The poem demands that both reader and author rethink their previous experiences, yet the positive tone was so unexpected that the poet's message was not as convincing as it could have been. A poet needs to prepare readers more before undermining their sense of direction. If Stafford had only given us one more poem, a smoother transition through his mental landscape, he would have changed readers in a more lasting way.

It's so easy to say that poetry is all about listening to your most perceptive, alert, and sensitive thoughts. But really, this listening takes a lifetime to master, and it's both the challenge and the reward of creating art.

ANY book of poetry that blows the top of my head off does so because the author has consistently tapped into a higher plane. Stafford's book was a pretty good example of that, but Denise Levertov's "Evening Train" (also released this spring) is even better.

Like her peer, Levertov has made a major contribution to the shape of contemporary American poetry. But where Stafford's latest book works through the darkness of human life and then overturns it all, Levertov's collection is about the struggle to maintain peace and faith. Her opening poem, "Settling," about living on a mountain, sets up the central tension and premise. In the last three lines Levertov states that:

Grey is the price

of neighboring with eagles, of

knowing

a mountain's vast presence,

seen or unseen.

The book is divided into seven sections, and within their pages the poet writes about the natural world, art, her memories, people she has lost, Biblical stories, and the foolishness of war. Yet what really stands out is the evenhanded tone of this collection and the newness her themes seem to have for her. Unlike some of her other books, this one feels almost buoyant, and Levertov is determined to maintain the value of all earth's creatures, herself included.

"Evening Train" demonstrates that a person can write about the same kinds of things for a lifetime, as long as she sees them always with new eyes. This means some kind of transformation before the poet sits down to write. It also means that she relies on images and evocative narratives rather than making general statements.

Many of Levertov's poems work the way "Flowers of Sophia," from Section 4, does. The poem begins with a very simple list: "Flax, chicory, scabious-" and then encourages a certain perception of these plants with the description "flowers with ugly names." The poet portrays them as living in waste ground, thus reinforcing that perception. But then she surprises readers by saying "Every kind has a delicate form, distinctive/ it would be a pleasure to draw them." And by the last line, the waste flowers are "w ise beyond comprehension.

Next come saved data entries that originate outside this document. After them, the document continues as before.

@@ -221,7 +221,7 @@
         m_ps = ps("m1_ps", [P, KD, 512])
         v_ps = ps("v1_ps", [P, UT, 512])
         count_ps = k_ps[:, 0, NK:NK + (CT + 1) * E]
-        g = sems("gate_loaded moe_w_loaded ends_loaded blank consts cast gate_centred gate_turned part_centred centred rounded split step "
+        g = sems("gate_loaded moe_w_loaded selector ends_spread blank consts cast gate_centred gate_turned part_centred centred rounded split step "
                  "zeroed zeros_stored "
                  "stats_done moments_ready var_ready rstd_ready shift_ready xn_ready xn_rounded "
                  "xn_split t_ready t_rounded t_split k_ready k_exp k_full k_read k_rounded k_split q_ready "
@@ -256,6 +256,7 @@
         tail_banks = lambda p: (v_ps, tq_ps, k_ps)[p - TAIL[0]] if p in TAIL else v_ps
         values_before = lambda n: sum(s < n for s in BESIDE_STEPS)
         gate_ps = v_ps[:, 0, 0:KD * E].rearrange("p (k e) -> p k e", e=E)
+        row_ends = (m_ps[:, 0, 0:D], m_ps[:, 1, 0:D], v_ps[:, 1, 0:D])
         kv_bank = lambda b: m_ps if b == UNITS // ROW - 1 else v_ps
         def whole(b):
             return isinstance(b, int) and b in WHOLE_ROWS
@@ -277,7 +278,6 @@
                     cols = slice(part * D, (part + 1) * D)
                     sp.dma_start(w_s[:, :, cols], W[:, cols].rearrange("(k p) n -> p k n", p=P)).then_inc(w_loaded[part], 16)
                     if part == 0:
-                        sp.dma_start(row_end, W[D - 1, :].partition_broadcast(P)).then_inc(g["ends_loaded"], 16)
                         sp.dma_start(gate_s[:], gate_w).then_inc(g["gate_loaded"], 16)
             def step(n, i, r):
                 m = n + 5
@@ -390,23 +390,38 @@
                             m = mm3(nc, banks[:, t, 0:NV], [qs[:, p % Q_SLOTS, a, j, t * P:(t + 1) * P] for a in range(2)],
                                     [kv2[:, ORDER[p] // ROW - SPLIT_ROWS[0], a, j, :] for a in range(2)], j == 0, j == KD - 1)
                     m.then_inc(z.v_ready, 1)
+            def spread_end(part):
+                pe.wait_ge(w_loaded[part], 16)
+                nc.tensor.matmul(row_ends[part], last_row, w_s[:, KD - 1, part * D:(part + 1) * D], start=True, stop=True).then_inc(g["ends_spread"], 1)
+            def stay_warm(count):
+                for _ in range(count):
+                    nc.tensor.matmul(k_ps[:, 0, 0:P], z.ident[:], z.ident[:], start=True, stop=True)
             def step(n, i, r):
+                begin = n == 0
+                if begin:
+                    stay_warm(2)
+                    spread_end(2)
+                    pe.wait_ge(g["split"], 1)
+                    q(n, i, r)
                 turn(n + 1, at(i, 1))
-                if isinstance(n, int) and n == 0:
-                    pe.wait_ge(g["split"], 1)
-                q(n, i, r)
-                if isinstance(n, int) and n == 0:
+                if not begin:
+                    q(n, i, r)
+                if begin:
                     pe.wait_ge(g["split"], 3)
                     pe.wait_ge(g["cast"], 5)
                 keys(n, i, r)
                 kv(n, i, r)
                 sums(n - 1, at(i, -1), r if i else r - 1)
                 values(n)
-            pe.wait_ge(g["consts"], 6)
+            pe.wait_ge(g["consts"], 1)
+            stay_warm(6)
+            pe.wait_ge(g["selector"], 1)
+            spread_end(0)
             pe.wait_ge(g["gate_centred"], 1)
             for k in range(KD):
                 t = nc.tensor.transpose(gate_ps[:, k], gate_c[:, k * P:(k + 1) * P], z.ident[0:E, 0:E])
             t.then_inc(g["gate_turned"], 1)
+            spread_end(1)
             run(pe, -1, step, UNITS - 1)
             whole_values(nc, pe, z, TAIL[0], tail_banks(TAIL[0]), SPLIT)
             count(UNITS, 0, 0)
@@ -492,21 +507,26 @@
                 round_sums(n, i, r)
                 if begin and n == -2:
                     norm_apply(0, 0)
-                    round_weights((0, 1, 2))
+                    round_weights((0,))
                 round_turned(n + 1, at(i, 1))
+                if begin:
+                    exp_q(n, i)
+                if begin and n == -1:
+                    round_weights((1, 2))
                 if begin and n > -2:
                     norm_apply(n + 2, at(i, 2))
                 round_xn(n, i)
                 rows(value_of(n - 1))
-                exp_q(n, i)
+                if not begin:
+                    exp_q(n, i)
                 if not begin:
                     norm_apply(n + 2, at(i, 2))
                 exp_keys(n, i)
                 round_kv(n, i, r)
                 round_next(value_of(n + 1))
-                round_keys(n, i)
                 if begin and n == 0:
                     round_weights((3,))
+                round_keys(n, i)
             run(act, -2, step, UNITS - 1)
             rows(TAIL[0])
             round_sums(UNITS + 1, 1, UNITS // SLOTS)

This kind of simple movement, based on specific details, is at the heart of good poetry. Emotions are suggested by the way Levertov describes the things around her. Her language delights and surprises, and we come to trust her observations. By the time she begins talking about less concrete subjects like faith and God, we feel thoroughly grounded and satisfied that she has earned the right to lead us into this area. Her poems still rely on imagery, as in these lines from "The Tide":

Faith's a tide, it seems, ebbs

and flows responsive

to action and inaction.

Remain in stasis, blown sand

stings your face, anemones

shrivel in rock pools no wave

renews.

The only time the poet gets into trouble is when she deals with political subjects and slips back into old ways of doing things. There seems to be more political comment than poetry, and the reader is forced out of a more perceptive frame of mind.

So what then is the answer to my original question? How do poets transform themselves and their writing? The short answer can only be that they go moment by moment, with eyes open, their minds clear and willing.